Mark Vella –  ‘I have written in my head more than I have written on paper’

Tell us a bit about yourself.

I currently head a translation unit within the Maltese Language Department of the European Commission's Directorate General for Translation in Luxembourg. All my work history has been connected with Maltese language and literature, first as a teacher and publisher, and then as a translator. Between 1998 and 2002, I ran Minima Publishers, an indie-publishing company that launched young new writers like Guze' Stagno, Immanuel Mifsud and Karl Schembri.

When did you start writing?

I have written in my head more than I have written on paper. I remember a particularly creative time round 2002-2008, but my novel was written in a short span of time after taking a leaf out of the NaNoWriMO concept, where I wrote an initial draft of 500,000 words in 30 days. Alex Vella Gera's Is-Sriep Regghu Saru Velenuzi was a sort of liberation or inistigation to use a particular voice, and the announcement of Merlin's #abbozz competition (which I subsequently won) egged me on to finish the project.

What inspires you?

Most probably things that happen in my life or that I observe which strike me as more powerful than reality itself.
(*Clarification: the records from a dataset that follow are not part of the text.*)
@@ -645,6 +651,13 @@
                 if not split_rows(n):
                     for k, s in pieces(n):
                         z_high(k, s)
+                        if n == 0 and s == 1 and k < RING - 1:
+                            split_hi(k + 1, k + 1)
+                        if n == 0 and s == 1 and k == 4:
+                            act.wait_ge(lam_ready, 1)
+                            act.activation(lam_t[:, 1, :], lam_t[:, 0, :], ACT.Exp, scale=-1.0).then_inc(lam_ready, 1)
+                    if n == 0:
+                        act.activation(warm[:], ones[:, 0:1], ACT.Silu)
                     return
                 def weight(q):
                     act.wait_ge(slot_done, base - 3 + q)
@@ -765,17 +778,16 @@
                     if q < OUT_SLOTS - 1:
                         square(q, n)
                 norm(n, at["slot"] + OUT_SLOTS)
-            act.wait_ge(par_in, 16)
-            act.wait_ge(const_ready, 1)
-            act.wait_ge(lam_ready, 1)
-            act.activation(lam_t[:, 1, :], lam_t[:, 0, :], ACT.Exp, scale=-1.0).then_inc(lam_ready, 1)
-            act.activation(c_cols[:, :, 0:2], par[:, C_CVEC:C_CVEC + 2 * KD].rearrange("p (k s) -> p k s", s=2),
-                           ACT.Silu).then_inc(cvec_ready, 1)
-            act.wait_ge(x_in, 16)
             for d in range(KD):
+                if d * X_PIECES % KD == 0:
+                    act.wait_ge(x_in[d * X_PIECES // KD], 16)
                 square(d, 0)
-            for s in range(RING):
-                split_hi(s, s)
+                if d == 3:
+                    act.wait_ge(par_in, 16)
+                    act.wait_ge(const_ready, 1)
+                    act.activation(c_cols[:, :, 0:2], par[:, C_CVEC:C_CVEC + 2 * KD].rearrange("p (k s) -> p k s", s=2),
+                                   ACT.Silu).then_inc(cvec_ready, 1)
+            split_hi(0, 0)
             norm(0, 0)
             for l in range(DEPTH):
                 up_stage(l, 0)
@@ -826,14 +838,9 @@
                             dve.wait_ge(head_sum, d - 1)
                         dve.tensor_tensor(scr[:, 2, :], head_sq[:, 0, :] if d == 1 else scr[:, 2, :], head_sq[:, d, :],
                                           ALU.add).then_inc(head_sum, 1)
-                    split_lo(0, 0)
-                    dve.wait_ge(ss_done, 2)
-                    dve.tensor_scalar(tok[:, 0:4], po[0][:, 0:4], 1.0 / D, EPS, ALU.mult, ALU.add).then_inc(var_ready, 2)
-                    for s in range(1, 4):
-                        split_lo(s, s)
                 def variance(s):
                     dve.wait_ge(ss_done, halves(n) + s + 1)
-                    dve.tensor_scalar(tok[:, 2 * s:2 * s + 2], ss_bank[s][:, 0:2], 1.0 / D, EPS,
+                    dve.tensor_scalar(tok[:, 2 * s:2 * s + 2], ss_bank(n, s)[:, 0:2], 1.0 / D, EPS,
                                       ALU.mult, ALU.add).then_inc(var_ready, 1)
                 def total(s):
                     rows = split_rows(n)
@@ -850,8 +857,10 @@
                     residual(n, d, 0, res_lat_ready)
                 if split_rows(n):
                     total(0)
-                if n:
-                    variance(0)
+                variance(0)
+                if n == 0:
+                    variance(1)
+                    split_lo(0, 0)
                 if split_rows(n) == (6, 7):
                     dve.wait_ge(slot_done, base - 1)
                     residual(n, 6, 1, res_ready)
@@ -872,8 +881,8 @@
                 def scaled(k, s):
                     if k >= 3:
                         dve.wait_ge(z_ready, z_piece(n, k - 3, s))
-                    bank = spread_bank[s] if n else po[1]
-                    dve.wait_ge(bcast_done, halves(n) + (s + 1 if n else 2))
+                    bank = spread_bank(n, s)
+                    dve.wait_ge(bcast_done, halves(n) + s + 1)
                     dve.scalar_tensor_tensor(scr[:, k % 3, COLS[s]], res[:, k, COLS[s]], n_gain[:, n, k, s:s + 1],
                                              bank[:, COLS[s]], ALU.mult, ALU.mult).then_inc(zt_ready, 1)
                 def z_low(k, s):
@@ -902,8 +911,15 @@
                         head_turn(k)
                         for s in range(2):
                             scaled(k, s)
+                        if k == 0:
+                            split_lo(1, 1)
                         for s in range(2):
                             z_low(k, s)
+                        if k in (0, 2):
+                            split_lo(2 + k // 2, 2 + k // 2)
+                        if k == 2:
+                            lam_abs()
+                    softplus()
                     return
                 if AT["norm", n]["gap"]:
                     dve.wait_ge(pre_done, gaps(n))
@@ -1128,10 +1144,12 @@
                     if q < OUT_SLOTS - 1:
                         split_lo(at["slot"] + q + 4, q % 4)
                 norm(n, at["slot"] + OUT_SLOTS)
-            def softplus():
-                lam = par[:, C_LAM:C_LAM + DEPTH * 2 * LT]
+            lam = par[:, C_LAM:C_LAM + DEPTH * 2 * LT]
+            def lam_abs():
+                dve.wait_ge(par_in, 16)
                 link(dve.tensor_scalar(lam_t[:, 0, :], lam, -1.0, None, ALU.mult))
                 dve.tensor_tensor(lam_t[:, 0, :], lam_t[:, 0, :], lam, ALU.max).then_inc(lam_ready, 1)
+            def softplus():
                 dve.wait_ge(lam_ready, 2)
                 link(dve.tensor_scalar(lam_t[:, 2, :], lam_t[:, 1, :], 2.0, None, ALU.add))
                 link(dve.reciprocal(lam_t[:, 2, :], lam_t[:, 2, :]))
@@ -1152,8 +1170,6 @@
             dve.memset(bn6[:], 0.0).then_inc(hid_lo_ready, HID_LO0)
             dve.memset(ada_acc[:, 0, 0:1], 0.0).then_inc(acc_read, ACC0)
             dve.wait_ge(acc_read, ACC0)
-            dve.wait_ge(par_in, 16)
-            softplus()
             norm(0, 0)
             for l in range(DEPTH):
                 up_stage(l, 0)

What are your works about? Is there one common theme?

My published (and unpublished) pieces, apart form my novel are probably about lonely men, though I wrote a novel about a child and the politically explosive 1980s!

You lived in different countries, how does this affect your work?

I'm still coming to grips with the concept. It probably gave me the necessary distance from the object of my observation, which is essentially life from a Maltese perspective. This does not necessarily mean that Malta is the subject or the location: conversely, it's the fact that I write in Maltese that makes anything I write quintessentially Maltese.

What is it about fiction novel writing that you like so much? Why do you prefer it from other forms of writing?

I'm still not sure about my genre. I never expected to launch myself with a novel, but life conjured a series of unique events that led to X'Seta' Gralu lil Kevin Cacciattolo? It may be that the themes I am fond of are more suited to the short story.

What are your plans for the future?

Writing all I have in my mind. Hopefully with more consistency and regularity.

 

The Malta Mediterrenean Literature Festival organised by Inizjamed will be held between the 25 – 27 August at St Elmo.